In the wrong hands.....

marc two tone

Retrobike Rider
Feedback
View
Well, im smarting here.

Yes, bitter. I have it that i/we aim to salvage and restore, thus preservation is a key target.
The subject below was a bike I owned a few years back now. It wasnt mint but, very good considering age. I bought from a couple that were getting rid of stuff that didn't suit them anymore yet, owned the bike from new, chevin cycles in otley. In my care i lightly upgraded and kept the paintwork happy and clean.
It was a knock that i honoured a 34.00 ebay sale back then but now its back around i cant believe my eyes. The guy i sold it to did the canti swap and did away with the amberwall. Therapy has got me to this point....

Ive gone over it all with a spy glass and its my old bike. Or the RB sticker on seatube, 400lx front mech, chainset (500LX) and the ring layout, etc....is purely coincidental.
Its been some kind of work-beater and left outdoors, look at the flouro! No stem cap either. Marin lite qr gone. You sometimes only get one chance to keep originality where, a repaint is un wise and a balance has to be found between what you want as the owner and, the wider community wish for. Below is knackered now.
Of course i hold no disdain to the current owner-seller. But c'mon, message to previous'.

My day....

kitchen stuff 080.JPG PICT0032.JPG

And now.....

Screenshot_20240214-181019_Samsung Internet.jpg
 
I think I lost all sense of any emotional connection to a bike when I was mugged and badly beaten for one of mine. These were mass produced items, and it is the nature of things for them to be altered, used, worn out, bits replaced etc. Those that aren't haven't fulfilled their purpose.

There is a role for preservation, but we must accept that others will not share our aspirations for what is to them, a cheap mode of transport. I feel quite happy to see that it's obviously been put to regular use - even if only for a time. Hopefully, it will bring value to its next owner. Those who feel emotionally attached or don't share those purely functional aspirations for their possessions, also rightly, erect barriers to ownership in the form of high prices and/or trying to find out more about a future owners' plans before parting.

It's great that you care for it, and perhaps even feel deeply enough to mourn its prior condition. But eventually all things change, and are returned to their constituent atoms to become something new. Let it go, mate.
 
I feel your pain. I remember vividly the day in the 90s when I sold my Yamaha DT50 - which I’d spent a lot of time tidy-up. The new owner’s Dad dumped it on the back of his flat-bed on top of a load of builders junk. It was just lying in a pile of crap, digging in the paint and drove off.

My Dad saw my face and how gutted I was it was being treated like that. I think he said something like “you got your money, it’s not yours anymore, you’ve got to forget it”. That was ~30 years ago! Still, I did learn the lesson: once they’ve paid for it, it is physically and mentally gone. On the flip side though, if someone cherishes it, it is nice to hear what they’ve done in their ownership. The new owner of my wife’s old car still sends us a photo every so often of it at car shows and club meets.
 
Im a bike user....ok, I don't abuse them either...but I do use them.....I don't have wall hangers. So I can kinda see both sides of the argument.

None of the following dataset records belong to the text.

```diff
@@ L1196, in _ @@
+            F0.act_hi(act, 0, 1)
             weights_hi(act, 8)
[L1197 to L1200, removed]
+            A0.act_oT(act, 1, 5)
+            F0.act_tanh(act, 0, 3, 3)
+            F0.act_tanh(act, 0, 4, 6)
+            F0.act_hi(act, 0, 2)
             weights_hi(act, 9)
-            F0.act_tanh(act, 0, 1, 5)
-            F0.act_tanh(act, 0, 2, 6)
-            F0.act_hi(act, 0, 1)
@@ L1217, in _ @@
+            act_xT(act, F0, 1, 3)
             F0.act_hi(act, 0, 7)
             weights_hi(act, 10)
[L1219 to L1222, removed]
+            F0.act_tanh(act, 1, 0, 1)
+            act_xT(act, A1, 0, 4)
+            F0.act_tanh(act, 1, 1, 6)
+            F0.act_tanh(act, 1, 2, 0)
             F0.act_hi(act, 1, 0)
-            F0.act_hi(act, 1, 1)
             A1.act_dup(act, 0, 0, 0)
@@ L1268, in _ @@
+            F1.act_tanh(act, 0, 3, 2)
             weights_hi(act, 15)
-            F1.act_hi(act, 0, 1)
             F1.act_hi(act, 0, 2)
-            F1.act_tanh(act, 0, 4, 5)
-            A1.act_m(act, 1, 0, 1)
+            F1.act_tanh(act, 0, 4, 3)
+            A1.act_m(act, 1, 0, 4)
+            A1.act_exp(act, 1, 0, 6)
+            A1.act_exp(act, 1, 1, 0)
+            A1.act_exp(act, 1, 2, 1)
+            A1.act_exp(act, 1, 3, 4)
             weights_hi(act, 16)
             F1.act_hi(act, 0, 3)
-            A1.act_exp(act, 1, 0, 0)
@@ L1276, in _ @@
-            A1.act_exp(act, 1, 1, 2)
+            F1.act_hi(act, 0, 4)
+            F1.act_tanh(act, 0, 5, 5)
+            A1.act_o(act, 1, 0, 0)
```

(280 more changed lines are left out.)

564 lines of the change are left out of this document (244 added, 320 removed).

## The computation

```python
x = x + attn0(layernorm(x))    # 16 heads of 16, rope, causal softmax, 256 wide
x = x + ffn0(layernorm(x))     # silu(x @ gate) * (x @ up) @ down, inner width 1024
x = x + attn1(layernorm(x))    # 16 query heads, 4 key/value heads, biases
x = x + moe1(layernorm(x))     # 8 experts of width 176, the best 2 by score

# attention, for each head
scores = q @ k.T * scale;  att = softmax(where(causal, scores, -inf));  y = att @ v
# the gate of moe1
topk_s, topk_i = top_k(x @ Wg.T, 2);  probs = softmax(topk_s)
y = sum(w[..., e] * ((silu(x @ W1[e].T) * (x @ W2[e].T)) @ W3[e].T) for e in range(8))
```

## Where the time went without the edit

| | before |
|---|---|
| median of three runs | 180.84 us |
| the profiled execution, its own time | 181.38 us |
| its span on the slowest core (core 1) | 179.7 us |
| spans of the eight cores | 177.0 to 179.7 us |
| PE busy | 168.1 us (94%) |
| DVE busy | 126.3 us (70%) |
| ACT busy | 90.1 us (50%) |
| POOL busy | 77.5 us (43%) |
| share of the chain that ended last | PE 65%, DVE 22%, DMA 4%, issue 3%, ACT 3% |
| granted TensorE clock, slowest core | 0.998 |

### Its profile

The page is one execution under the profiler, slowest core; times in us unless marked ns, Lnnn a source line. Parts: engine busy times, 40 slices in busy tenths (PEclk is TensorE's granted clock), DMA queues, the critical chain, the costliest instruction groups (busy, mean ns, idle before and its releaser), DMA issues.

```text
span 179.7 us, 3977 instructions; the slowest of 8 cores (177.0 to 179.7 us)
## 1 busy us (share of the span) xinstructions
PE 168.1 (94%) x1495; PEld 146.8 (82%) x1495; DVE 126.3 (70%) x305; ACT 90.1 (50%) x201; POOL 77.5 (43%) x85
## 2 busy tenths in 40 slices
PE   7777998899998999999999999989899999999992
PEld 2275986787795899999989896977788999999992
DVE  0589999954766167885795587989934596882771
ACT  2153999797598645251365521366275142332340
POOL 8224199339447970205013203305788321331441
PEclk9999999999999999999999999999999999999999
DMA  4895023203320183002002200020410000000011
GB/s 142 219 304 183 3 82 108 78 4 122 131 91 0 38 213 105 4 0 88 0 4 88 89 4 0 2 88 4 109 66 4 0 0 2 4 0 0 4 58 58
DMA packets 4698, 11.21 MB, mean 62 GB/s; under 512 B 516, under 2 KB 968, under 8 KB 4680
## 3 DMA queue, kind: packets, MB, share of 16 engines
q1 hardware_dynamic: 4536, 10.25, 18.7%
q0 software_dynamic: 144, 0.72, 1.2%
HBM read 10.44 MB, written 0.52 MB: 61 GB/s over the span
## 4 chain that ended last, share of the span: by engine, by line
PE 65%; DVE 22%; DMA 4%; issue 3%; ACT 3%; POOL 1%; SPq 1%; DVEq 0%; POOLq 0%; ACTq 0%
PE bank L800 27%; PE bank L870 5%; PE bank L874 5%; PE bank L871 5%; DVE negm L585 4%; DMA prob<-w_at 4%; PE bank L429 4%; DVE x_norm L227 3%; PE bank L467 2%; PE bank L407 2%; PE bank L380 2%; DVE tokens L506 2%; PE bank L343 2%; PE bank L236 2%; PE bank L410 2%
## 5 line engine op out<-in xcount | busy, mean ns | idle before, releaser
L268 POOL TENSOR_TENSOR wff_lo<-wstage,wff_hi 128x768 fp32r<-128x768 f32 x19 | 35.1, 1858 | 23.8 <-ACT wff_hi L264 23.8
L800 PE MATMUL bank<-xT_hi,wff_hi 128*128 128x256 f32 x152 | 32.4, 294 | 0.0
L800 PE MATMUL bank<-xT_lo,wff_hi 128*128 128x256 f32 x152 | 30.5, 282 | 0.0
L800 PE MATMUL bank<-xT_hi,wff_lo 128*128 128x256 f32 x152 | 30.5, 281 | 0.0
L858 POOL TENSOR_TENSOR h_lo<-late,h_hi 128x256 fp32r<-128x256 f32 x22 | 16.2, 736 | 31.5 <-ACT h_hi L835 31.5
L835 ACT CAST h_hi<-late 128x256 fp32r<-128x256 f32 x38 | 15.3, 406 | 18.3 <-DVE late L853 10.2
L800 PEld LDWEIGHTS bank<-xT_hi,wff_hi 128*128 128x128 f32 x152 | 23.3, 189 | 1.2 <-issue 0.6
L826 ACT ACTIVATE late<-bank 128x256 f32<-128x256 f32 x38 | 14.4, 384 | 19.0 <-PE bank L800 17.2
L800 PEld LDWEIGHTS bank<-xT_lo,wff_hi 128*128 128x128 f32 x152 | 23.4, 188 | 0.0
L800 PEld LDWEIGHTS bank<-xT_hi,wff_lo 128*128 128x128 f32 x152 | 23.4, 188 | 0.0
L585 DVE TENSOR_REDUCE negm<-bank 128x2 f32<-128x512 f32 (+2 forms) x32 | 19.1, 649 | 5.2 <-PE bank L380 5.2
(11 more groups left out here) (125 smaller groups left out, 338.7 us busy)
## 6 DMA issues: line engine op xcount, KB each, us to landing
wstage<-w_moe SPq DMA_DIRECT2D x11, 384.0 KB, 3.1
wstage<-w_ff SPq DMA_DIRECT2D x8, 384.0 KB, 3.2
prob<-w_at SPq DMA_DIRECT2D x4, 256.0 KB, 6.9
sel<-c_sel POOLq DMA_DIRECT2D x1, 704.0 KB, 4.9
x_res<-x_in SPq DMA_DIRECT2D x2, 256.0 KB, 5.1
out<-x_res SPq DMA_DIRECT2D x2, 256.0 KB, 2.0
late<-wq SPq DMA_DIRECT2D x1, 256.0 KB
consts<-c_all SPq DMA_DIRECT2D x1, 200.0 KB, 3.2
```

In this instance, the guy obviously wanted it to use as transport....he has no interest in period correctness or condition....it just got him about.

You bought it for completely different reason...as a bit of history, for its originality, for its retro-ness .

Same bike different things to 2 different people. Neither wrong.

But as its been said above. Once you have the cash in your paw, if he decides to cut it up into an art installation.....its his choice.

Still a bit galling to the small group of enthusiasts we represent!
 
We all die alone in the end. Everything turns to dust. In a few million years this planet and all the others will be consumed by the sun and all will be reduced to cosmic dust and blown across the vastness of the ever expanding universe, itself destined to reach a state of heat death before it implodes to a singularity.

Perhaps some of the molecules that make up that bike will meet again in new forms, on new planets in a new universe? although frankly that is incredibly unlikely. Just appreciate the fact that you and that bike once shared a moment in time and space, each of your gathered molecuar structures interacted in ways that seemed to resonate on a deep level, and the energy that was generated will contribute one day to the birth of a new universe.
 
It doesn't look very much different- a little bit older, a bit more tired- but I expected something wildly different after reading the post!?